Items from a dataset

--- START ---

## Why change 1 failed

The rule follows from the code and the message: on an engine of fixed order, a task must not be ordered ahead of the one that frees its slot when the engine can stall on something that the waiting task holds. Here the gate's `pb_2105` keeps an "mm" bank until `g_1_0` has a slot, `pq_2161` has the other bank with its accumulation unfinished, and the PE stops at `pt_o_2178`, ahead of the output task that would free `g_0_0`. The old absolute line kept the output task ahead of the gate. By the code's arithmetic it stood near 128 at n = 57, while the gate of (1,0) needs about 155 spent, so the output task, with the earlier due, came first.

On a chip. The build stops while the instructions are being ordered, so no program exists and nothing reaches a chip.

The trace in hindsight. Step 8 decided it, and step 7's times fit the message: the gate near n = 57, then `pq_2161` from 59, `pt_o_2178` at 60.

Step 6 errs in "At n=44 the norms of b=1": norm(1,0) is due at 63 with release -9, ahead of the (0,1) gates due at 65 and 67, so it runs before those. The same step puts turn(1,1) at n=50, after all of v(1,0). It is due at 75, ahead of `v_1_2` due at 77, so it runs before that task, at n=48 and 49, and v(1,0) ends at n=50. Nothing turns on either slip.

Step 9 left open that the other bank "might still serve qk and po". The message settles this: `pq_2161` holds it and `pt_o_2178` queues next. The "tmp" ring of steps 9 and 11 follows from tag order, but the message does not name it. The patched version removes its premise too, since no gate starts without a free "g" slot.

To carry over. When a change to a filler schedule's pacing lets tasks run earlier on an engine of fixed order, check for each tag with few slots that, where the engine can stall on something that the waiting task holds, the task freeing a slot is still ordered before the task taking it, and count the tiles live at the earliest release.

--- END ---
--- START ---

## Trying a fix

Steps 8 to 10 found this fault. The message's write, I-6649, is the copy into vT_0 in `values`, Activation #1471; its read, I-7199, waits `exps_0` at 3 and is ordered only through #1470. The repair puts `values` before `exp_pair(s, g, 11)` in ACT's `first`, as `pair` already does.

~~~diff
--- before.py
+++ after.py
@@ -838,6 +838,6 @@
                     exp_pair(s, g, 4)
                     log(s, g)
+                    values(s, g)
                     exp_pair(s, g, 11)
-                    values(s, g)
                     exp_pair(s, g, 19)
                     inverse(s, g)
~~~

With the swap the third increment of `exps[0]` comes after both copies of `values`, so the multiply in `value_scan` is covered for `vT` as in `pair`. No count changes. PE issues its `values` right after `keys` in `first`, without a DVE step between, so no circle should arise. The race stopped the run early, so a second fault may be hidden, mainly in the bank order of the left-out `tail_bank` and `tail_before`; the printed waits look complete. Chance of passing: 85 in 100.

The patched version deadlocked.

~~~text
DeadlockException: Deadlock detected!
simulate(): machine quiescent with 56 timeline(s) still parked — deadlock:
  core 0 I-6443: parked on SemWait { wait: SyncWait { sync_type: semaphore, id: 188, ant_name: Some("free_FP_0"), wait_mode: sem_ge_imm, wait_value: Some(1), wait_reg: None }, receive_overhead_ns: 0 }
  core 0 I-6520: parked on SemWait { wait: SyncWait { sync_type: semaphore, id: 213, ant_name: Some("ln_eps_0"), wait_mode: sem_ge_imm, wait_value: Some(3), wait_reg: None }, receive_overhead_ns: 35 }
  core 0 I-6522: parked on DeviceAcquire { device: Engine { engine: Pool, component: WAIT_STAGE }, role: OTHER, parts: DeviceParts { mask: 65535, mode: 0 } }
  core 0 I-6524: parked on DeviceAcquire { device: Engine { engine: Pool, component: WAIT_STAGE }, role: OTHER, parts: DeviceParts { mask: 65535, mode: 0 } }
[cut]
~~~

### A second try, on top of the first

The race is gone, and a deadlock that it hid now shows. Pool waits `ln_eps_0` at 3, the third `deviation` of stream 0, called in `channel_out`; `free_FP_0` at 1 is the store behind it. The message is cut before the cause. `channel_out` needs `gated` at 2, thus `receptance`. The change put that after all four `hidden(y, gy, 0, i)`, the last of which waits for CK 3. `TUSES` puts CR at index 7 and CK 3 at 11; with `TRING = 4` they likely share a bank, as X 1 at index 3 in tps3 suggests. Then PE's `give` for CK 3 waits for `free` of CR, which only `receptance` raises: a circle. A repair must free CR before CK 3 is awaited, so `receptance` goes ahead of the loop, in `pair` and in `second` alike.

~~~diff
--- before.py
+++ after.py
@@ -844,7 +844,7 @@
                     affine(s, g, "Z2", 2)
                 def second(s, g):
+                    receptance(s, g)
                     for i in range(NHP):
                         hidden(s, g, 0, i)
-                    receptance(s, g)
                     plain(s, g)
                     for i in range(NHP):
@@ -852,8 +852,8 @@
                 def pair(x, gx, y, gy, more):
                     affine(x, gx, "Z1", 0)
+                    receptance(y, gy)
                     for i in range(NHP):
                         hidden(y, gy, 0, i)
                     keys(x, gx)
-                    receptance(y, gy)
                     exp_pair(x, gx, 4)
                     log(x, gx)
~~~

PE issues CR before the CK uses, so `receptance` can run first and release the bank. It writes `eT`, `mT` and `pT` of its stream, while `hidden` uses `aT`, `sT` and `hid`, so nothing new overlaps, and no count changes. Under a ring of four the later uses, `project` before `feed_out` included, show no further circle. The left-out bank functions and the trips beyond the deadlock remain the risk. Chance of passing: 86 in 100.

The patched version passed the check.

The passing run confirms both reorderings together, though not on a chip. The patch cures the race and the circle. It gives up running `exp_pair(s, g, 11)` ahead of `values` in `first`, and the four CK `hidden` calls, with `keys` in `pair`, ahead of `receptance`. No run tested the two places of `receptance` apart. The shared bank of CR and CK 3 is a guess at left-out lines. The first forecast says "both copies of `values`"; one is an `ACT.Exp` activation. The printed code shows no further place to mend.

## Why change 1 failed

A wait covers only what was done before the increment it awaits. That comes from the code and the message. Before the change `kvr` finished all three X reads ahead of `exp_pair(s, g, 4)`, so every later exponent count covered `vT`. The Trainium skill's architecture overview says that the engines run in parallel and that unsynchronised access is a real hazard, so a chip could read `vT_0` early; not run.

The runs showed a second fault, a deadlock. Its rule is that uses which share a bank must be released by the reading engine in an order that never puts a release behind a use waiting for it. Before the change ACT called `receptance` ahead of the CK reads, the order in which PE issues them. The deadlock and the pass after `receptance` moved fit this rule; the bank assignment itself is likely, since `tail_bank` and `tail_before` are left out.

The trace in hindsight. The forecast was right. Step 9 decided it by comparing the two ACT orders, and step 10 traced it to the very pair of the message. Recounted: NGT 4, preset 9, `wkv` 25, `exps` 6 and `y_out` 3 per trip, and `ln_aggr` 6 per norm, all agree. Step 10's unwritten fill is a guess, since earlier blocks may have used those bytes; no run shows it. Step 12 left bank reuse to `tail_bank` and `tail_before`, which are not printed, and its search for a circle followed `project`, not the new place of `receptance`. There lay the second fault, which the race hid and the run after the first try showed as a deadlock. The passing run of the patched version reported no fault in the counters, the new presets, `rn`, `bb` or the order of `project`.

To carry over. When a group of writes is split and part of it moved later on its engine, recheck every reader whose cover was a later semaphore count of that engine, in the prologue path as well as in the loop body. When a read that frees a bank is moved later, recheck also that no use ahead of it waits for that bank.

--- END ---

What you have to do
Show, from the records above, every line that includes "mask".

Exercise output
  core 0 I-6522: parked on DeviceAcquire { device: Engine { engine: Pool, component: WAIT_STAGE }, role: OTHER, parts: DeviceParts { mask: 65535, mode: 0 } }
  core 0 I-6524: parked on DeviceAcquire { device: Engine { engine: Pool, component: WAIT_STAGE }, role: OTHER, parts: DeviceParts { mask: 65535, mode: 0 } }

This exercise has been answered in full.